On the other hand, Stefansson’s departure left the infinitely more methodical Bartlett in charge. The captain carefully prepared for the moment when the ship would be destroyed, while doing what he could to delay it. When the time for Chopin was almost upon them, those aboard the Karluk were able to transfer to a well-equipped encampment on the ice. But that could only be a temporary solution. The next step was a miles-long trek across the Arctic ice plain to the nearest large island, but then what? Four preferred to take a different course. They did not survive, nor did an advance party that only reached a smaller, closer island.

The main group made it to Wrangel Island in early March 1914 (two months after the Karluk had sunk). Their resources were dwindling, they were far above the Arctic Circle and no one knew where they were. Their mood would not have been improved had they known that Stefansson, by now in Alaska, had advised that any effort to locate the Karluk or any survivors would be futile. And then he turned north again in an attempt to find Crocker Land, a landmass that Peary claimed to have seen (it doesn’t exist). Bartlett was more correct than he knew when he determined that he had no choice other than to go to Siberia to get help. Within weeks, accompanied by the formidable Inupiaq Kataktovik, he had set off once again across the ice.

It ought, by now, to come as no surprise that these two extraordinary men got to Siberia. With the assistance of the region’s indigenous Chukchi and then the Russians, the two were able to make their way back to North America, and Bartlett was able to arrange for the rescue in September of those still alive on Wrangel Island. None, with the possible exception of the Inupiaq among them, would have been able to on hang on much longer. In all, fourteen of those who stepped out onto the ice as the Karluk crumbled were to survive (eleven did not).

Their survival was in large part due to Bartlett, Levy’s “hero” (and deservedly so) even if two questions might be worth more examination.

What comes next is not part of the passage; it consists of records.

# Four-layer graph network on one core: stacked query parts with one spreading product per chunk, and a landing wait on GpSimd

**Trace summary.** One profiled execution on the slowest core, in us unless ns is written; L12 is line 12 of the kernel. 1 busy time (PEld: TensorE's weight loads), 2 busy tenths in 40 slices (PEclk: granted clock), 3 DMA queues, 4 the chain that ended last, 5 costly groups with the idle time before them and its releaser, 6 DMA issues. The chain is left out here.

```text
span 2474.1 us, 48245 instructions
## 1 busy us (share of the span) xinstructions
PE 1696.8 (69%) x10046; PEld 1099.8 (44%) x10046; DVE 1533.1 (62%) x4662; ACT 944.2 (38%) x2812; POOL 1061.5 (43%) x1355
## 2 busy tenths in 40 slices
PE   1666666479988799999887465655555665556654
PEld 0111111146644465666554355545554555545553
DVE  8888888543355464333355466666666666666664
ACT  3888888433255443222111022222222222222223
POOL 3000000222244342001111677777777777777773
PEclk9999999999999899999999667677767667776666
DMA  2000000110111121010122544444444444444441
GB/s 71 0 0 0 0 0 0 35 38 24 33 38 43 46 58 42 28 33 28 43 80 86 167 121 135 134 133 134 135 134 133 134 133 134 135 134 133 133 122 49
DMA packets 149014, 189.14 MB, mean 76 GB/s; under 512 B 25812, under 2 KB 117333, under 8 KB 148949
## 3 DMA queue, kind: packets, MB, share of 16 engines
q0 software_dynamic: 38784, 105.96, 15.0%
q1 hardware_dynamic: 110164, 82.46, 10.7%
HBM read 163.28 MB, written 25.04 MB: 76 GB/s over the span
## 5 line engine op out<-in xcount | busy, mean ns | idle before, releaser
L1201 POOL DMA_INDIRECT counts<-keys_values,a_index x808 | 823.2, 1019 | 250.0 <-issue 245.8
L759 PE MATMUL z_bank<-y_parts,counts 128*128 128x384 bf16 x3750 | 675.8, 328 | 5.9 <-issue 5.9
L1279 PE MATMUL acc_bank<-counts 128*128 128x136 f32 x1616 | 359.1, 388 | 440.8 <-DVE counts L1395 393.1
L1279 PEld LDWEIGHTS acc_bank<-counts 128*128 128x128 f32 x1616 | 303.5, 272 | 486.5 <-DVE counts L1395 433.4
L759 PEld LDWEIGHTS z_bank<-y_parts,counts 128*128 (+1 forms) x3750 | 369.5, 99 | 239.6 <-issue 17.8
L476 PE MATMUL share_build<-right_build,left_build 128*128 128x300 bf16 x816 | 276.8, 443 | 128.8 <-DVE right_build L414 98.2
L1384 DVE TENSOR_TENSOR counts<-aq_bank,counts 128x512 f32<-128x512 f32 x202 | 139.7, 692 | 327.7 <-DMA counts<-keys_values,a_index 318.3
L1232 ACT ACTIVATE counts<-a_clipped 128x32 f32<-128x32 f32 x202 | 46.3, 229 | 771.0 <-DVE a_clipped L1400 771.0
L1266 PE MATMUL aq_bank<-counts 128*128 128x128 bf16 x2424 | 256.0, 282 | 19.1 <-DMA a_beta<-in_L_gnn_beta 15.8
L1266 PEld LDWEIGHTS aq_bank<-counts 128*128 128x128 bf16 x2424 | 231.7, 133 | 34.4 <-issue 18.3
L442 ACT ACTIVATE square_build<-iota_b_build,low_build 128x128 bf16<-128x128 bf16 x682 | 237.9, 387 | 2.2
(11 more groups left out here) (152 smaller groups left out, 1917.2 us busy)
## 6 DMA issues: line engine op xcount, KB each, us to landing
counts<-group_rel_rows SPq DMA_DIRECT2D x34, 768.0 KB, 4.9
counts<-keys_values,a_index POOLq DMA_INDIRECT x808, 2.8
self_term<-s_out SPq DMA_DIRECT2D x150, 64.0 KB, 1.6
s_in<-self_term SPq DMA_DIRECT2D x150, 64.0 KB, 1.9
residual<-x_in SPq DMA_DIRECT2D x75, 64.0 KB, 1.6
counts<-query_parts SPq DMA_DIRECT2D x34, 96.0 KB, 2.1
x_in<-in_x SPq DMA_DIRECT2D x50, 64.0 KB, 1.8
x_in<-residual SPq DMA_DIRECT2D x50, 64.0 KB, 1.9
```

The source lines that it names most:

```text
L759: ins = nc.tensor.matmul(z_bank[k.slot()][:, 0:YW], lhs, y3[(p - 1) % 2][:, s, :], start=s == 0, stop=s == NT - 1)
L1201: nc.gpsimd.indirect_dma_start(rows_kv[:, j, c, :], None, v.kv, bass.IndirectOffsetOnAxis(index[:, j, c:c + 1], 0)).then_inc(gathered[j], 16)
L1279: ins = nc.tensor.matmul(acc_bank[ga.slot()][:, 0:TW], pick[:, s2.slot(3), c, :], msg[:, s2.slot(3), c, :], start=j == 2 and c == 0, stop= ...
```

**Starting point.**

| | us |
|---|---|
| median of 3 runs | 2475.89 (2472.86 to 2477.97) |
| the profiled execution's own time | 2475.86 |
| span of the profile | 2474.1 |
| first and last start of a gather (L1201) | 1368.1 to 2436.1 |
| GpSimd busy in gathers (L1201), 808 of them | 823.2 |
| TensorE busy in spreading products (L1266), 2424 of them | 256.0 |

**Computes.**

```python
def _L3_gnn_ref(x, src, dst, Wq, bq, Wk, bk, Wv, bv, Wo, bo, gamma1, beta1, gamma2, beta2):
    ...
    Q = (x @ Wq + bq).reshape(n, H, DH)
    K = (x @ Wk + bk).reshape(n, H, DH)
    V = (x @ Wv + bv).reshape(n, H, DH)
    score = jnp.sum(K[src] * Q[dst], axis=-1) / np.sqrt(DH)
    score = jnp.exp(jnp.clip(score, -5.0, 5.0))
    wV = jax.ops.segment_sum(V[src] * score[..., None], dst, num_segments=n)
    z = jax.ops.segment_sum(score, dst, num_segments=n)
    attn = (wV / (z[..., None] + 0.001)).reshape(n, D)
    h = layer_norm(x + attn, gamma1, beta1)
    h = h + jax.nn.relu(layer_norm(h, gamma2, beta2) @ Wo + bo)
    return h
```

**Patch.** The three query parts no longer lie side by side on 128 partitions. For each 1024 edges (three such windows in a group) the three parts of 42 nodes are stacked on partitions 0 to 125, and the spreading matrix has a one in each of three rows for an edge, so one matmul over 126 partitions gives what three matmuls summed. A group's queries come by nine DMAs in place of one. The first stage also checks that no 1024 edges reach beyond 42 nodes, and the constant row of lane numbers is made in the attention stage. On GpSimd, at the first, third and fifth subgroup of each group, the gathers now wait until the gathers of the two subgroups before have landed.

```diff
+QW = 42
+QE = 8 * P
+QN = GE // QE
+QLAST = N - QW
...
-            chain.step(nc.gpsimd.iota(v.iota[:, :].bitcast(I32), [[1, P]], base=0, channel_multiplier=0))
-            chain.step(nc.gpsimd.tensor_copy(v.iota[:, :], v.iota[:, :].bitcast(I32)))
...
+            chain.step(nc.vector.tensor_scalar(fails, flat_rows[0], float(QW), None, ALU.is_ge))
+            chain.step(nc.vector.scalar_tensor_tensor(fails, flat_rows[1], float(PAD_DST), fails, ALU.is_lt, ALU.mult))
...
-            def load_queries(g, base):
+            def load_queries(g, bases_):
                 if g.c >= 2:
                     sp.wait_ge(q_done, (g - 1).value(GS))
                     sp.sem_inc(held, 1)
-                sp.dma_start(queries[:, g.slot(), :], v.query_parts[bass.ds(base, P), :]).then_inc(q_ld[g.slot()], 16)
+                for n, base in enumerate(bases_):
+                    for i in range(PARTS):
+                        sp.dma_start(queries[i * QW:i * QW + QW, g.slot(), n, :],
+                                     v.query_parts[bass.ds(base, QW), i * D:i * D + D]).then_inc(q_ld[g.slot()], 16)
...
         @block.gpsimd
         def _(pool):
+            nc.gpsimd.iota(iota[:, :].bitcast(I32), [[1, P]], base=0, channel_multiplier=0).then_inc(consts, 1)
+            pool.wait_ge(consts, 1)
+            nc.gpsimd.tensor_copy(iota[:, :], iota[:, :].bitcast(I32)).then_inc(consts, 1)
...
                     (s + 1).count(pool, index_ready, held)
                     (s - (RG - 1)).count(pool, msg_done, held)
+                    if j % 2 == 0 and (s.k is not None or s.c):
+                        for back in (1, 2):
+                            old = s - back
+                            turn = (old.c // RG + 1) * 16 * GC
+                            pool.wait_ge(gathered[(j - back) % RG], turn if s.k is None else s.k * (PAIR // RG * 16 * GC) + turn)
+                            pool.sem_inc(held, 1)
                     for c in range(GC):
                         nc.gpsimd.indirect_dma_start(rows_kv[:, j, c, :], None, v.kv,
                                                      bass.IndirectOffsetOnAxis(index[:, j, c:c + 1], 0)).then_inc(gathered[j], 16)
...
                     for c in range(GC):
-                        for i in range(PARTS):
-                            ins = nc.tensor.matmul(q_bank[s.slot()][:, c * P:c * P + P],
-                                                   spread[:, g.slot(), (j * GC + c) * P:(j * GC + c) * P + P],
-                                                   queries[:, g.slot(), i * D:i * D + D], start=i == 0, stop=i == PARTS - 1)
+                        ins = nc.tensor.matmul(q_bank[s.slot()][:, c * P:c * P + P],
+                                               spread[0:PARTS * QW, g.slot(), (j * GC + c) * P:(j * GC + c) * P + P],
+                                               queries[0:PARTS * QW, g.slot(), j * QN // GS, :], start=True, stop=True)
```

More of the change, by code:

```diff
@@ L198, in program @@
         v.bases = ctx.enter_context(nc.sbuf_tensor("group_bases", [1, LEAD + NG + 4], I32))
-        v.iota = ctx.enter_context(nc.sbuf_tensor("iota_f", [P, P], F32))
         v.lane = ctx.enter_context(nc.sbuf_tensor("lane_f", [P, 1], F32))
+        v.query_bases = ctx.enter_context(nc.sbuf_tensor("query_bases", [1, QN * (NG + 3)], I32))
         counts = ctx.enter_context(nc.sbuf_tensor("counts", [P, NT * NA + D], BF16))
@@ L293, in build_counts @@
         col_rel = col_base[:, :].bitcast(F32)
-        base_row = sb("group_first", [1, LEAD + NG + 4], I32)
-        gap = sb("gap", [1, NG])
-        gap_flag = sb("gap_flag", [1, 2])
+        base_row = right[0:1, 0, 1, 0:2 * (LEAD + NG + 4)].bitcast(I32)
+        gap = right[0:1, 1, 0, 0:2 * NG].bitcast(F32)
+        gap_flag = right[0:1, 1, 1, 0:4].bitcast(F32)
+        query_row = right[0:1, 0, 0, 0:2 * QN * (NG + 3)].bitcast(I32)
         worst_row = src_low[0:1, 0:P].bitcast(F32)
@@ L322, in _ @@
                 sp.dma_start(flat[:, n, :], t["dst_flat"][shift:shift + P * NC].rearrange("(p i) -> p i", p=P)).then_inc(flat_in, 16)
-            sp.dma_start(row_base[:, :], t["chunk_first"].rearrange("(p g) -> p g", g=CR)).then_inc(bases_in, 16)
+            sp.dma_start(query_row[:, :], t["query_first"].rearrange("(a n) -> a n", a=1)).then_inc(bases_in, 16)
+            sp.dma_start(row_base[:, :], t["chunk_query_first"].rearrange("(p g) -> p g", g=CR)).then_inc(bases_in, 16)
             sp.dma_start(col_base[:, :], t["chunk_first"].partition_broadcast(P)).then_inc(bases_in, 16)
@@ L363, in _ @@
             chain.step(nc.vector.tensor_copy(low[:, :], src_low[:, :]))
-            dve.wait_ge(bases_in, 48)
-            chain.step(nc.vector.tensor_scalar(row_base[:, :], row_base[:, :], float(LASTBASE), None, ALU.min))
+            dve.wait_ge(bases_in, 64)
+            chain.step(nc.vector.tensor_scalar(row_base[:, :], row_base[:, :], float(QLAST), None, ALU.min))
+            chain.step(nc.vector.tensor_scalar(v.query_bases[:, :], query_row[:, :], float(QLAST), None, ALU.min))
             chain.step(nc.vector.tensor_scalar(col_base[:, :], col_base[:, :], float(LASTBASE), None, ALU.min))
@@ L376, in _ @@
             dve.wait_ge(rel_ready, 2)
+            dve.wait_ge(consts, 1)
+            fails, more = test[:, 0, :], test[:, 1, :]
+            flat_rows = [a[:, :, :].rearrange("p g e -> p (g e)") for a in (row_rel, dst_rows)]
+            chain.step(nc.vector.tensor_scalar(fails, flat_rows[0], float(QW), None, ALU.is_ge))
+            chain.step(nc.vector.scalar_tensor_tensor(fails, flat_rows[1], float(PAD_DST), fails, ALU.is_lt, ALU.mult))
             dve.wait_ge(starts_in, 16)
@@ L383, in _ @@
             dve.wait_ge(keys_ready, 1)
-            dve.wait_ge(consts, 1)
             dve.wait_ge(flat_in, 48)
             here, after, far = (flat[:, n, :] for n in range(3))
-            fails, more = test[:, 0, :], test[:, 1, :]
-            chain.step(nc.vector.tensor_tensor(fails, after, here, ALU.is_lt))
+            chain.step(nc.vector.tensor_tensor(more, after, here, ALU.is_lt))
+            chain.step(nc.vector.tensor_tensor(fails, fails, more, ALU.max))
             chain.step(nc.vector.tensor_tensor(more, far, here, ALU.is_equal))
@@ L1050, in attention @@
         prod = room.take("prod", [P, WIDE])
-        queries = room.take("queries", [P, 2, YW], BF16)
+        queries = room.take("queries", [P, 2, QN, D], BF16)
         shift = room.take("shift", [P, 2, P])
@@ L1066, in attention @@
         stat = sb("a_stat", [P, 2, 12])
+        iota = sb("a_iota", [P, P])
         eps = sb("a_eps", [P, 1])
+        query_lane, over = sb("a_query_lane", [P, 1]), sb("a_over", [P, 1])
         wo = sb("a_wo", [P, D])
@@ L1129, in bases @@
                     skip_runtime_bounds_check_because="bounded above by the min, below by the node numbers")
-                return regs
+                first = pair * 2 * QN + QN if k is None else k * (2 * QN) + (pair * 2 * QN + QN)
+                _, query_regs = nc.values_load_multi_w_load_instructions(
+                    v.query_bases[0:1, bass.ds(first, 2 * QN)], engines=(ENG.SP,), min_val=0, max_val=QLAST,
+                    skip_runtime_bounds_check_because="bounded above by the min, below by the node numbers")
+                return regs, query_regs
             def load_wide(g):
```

Bartlett did his best to make the Karluk fit for the role it had been assigned, but did he know enough about the other inadequacies in the preparations Stefansson had made to have had the responsibility to sound the alarm or even pull out of the expedition? But if he did, was it overridden by the call of the Arctic?

There can, however, be no doubt that Stefansson’s fundamental absence of concern for human life lay at the core of the Karluk’s tragedy. And as villains are said to do, he returned, if only metaphorically, to the scene of the “crime,” arranging a harebrained mission to colonize Wrangel Island—by then within Soviet borders—in 1921. None of the four men he dispatched returned alive. One of them, incredibly, was a survivor of the Karluk.